=== Exercise directions ===
Gather all lines in the entries below that include the word "shifted".

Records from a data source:
------------------------------------------------------------

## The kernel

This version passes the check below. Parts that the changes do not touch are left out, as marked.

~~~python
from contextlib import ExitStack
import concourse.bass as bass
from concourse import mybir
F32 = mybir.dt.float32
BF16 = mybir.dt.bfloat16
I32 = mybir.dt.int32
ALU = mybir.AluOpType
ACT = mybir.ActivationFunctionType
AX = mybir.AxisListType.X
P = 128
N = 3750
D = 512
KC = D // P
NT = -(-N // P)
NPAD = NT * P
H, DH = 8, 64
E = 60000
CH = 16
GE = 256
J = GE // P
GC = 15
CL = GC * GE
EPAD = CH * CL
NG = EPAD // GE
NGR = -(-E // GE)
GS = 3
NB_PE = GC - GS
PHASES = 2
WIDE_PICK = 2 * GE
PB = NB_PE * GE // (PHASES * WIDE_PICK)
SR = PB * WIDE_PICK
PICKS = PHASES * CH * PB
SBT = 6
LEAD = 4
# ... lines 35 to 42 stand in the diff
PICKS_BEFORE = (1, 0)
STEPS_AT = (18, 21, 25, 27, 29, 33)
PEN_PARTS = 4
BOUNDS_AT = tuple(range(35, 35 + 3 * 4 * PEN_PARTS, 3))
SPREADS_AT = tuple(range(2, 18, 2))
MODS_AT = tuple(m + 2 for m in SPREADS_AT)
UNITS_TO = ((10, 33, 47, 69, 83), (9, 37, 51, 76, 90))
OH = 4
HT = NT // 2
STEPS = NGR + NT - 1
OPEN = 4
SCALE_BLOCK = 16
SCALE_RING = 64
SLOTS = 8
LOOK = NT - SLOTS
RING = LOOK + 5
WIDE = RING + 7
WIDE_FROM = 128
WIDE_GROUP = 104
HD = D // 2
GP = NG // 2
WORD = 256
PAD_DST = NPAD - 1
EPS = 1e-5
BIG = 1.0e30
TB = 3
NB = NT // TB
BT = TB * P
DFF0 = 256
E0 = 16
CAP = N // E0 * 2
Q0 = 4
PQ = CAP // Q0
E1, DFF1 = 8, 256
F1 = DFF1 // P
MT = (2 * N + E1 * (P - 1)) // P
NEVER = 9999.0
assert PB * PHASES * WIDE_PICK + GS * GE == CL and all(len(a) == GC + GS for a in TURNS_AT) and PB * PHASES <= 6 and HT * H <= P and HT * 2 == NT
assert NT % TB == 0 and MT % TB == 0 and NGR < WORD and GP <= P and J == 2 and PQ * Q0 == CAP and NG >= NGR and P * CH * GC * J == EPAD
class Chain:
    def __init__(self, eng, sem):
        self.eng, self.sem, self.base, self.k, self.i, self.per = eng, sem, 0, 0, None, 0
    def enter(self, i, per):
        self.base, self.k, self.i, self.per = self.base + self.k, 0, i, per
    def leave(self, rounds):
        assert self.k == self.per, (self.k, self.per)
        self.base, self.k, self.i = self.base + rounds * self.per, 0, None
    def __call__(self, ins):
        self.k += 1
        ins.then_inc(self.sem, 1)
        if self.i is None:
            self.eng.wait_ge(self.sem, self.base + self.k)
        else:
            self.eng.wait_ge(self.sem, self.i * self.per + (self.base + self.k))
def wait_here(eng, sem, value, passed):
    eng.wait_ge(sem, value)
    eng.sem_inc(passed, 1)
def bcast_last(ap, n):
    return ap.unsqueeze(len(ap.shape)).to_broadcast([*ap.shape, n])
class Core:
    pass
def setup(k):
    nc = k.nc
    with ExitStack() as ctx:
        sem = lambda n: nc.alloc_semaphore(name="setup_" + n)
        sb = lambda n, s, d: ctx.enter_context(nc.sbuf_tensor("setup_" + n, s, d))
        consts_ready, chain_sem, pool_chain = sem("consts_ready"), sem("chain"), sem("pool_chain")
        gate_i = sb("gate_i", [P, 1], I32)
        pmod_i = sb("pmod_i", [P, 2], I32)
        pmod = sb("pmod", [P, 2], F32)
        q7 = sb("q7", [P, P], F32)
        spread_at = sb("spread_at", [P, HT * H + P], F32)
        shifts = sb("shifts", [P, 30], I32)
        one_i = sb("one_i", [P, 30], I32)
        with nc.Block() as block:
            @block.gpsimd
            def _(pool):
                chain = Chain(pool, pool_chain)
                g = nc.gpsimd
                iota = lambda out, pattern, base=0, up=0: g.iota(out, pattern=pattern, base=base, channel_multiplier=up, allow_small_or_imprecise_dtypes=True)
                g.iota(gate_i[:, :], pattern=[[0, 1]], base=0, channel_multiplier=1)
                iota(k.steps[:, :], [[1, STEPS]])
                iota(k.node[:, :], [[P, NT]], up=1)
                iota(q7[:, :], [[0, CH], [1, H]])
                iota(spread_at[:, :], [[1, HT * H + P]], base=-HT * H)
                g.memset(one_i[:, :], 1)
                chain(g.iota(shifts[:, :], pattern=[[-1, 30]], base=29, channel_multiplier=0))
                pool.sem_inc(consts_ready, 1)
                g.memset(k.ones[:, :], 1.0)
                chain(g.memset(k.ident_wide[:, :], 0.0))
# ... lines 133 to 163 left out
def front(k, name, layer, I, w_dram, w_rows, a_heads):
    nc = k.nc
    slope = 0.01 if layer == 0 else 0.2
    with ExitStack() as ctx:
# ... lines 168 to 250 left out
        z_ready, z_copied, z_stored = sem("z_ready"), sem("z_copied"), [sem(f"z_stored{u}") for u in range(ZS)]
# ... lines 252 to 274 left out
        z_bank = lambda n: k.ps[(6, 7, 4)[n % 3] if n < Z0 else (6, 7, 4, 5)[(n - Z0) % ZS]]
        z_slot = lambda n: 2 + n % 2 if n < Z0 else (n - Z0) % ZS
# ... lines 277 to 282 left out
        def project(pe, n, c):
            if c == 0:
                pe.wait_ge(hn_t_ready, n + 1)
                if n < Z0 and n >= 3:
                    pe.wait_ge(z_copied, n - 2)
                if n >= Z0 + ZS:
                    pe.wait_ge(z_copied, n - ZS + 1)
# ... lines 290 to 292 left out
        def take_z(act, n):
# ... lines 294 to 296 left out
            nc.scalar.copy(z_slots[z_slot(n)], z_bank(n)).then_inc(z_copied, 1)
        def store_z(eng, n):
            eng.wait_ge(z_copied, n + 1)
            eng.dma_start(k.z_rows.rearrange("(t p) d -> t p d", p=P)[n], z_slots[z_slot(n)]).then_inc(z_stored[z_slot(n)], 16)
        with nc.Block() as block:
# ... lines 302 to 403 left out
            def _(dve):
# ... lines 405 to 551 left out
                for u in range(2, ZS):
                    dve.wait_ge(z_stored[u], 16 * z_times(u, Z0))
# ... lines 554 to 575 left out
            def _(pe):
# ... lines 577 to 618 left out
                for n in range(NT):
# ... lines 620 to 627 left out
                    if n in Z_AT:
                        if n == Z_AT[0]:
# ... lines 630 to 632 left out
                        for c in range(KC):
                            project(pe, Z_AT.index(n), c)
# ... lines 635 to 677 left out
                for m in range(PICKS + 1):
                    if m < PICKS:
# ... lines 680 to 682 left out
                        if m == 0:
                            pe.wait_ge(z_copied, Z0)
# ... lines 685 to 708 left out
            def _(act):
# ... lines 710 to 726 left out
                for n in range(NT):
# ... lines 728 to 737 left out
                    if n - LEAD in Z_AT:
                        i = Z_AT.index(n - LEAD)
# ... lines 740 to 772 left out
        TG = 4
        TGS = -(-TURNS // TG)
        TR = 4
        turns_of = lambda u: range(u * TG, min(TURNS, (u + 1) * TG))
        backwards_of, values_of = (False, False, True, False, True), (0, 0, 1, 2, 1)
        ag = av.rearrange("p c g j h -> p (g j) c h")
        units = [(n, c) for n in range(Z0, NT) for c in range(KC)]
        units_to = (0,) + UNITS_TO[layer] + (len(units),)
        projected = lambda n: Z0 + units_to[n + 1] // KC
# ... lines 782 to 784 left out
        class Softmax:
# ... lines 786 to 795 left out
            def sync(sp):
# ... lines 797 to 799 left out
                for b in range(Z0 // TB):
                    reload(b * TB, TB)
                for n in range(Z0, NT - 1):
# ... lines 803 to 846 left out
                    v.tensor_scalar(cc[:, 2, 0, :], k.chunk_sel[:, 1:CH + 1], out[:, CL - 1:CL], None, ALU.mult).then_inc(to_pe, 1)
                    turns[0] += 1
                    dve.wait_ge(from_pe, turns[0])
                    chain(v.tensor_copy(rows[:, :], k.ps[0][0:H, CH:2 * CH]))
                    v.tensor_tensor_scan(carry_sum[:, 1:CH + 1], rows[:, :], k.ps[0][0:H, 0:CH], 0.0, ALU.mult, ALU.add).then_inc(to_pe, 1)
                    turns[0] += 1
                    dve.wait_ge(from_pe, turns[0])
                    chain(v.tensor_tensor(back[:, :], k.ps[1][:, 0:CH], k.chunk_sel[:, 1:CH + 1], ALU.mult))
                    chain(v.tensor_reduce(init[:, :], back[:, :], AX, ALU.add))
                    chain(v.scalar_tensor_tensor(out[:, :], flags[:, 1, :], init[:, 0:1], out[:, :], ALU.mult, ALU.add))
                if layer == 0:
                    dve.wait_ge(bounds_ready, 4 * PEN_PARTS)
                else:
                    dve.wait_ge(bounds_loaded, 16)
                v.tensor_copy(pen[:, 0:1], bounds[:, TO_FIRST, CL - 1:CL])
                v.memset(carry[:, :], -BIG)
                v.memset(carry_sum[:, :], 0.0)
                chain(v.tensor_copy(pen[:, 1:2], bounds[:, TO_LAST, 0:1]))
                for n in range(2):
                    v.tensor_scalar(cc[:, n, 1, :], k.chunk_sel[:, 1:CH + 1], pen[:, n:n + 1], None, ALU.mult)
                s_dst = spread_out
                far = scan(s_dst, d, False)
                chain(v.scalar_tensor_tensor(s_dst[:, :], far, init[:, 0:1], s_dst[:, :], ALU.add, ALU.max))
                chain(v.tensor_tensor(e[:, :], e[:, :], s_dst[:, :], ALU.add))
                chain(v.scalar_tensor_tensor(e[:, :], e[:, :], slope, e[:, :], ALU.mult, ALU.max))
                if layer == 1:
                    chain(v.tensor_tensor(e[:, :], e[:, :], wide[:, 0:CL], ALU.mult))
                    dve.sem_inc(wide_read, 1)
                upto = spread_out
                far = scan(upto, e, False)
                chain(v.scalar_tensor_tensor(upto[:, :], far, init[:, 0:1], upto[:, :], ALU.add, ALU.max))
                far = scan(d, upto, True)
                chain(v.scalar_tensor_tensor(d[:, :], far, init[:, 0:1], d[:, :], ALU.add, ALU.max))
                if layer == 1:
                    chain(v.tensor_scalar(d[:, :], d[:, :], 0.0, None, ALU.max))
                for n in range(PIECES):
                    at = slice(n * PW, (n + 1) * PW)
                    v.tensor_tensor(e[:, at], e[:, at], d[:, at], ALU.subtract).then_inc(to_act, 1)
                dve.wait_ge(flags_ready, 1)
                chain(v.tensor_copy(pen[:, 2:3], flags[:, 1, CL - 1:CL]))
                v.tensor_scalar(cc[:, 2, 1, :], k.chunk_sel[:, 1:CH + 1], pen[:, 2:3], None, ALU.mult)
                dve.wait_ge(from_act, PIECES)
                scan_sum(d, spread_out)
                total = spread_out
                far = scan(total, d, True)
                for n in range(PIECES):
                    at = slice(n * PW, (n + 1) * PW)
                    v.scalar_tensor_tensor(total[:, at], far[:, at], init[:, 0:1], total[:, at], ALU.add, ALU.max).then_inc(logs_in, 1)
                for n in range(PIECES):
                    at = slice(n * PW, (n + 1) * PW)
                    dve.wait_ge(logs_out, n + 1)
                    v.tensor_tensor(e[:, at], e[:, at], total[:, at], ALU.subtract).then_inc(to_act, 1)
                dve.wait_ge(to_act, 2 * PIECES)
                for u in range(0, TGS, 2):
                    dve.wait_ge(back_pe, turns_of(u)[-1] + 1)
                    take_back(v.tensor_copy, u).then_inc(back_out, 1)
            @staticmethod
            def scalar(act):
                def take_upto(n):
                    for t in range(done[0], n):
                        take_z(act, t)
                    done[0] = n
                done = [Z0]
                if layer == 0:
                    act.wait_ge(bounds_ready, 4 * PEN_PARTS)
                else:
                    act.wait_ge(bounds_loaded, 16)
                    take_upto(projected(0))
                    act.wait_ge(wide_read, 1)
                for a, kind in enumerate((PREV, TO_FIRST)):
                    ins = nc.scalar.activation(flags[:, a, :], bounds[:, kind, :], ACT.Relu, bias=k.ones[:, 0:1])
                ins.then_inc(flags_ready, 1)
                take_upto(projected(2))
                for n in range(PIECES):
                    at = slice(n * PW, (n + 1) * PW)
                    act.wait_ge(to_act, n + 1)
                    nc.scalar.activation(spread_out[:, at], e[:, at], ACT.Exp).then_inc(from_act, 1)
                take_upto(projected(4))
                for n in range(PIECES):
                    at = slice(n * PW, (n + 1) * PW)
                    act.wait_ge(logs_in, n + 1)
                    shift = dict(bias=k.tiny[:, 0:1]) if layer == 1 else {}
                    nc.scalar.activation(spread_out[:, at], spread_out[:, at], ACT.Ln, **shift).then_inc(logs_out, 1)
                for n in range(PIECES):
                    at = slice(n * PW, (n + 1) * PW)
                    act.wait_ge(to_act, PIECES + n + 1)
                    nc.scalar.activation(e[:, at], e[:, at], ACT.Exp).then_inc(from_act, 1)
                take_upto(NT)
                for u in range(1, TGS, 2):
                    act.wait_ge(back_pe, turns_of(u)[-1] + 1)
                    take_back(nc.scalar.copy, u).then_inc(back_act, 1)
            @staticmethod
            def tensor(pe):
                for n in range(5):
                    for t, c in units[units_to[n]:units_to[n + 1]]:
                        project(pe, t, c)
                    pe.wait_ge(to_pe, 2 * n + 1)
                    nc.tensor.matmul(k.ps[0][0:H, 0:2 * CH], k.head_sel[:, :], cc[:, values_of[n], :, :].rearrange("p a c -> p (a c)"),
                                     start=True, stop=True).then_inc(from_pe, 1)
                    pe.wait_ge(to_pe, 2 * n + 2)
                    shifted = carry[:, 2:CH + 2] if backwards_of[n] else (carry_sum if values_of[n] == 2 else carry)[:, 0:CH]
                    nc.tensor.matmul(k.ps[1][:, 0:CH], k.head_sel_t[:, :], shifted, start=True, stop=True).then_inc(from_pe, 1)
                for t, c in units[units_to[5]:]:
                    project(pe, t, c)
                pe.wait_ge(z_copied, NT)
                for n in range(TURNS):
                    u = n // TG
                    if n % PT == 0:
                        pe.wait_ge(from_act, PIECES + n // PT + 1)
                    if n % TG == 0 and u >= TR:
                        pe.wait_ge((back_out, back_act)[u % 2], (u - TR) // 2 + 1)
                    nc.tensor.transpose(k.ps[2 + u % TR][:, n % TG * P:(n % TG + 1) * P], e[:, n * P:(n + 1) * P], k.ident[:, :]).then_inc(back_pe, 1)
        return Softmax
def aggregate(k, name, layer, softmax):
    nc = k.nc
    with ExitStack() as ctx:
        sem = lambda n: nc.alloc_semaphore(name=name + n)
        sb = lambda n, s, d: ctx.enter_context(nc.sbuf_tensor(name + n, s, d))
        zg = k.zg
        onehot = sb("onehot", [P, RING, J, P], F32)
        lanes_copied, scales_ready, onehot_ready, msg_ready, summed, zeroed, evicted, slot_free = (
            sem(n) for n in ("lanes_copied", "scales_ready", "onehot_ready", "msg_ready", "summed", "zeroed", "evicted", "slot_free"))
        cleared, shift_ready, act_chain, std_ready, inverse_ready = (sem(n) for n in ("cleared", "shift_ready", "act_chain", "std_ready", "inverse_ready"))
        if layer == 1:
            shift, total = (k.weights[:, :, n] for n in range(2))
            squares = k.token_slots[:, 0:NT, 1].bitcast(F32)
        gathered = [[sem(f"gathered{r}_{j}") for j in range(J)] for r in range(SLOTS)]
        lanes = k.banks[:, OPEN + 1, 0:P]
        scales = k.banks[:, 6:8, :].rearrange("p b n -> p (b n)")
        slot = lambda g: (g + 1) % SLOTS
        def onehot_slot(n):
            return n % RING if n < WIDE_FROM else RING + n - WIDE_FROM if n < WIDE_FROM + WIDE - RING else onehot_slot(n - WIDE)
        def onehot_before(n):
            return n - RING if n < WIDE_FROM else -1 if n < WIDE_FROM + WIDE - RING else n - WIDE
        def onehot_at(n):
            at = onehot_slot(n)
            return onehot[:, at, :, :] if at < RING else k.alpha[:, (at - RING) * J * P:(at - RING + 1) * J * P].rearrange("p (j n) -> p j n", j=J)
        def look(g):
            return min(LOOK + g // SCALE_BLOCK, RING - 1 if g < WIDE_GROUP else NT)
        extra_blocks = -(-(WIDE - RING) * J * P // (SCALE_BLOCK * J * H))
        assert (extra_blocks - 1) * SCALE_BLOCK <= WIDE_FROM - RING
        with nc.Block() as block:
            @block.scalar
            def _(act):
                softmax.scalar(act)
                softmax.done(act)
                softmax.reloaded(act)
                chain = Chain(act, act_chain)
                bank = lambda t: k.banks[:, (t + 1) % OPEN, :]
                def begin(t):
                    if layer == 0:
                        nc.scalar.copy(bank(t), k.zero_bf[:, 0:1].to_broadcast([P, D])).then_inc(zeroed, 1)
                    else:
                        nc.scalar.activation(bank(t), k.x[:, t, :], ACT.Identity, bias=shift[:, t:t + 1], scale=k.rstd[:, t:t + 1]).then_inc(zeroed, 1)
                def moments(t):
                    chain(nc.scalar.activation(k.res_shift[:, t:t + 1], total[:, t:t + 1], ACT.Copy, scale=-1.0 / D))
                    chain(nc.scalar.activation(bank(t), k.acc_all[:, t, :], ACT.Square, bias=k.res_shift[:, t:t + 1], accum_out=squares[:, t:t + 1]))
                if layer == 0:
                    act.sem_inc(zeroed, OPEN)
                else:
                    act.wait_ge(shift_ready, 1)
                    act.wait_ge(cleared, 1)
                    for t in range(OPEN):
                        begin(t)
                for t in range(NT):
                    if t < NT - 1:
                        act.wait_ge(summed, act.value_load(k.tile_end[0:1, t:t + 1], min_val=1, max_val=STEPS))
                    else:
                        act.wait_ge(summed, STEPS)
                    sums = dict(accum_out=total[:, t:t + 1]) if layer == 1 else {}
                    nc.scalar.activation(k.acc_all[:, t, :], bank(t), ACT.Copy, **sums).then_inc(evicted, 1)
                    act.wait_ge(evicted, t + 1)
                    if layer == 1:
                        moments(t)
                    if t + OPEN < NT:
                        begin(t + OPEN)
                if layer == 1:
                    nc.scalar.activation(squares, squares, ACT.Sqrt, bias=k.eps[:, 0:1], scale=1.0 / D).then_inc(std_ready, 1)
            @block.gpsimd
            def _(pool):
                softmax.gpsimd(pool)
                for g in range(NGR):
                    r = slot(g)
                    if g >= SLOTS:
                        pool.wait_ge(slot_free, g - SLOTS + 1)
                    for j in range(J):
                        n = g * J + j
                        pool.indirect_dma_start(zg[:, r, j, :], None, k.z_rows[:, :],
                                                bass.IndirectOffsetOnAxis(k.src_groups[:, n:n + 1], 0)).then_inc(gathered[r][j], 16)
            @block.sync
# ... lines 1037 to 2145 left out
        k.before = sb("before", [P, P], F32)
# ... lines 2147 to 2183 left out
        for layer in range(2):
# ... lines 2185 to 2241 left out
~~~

------------------------------------------------------------

=== Response area ===
                    shifted = carry[:, 2:CH + 2] if backwards_of[n] else (carry_sum if values_of[n] == 2 else carry)[:, 0:CH]
                    nc.tensor.matmul(k.ps[1][:, 0:CH], k.head_sel_t[:, :], shifted, start=True, stop=True).then_inc(from_pe, 1)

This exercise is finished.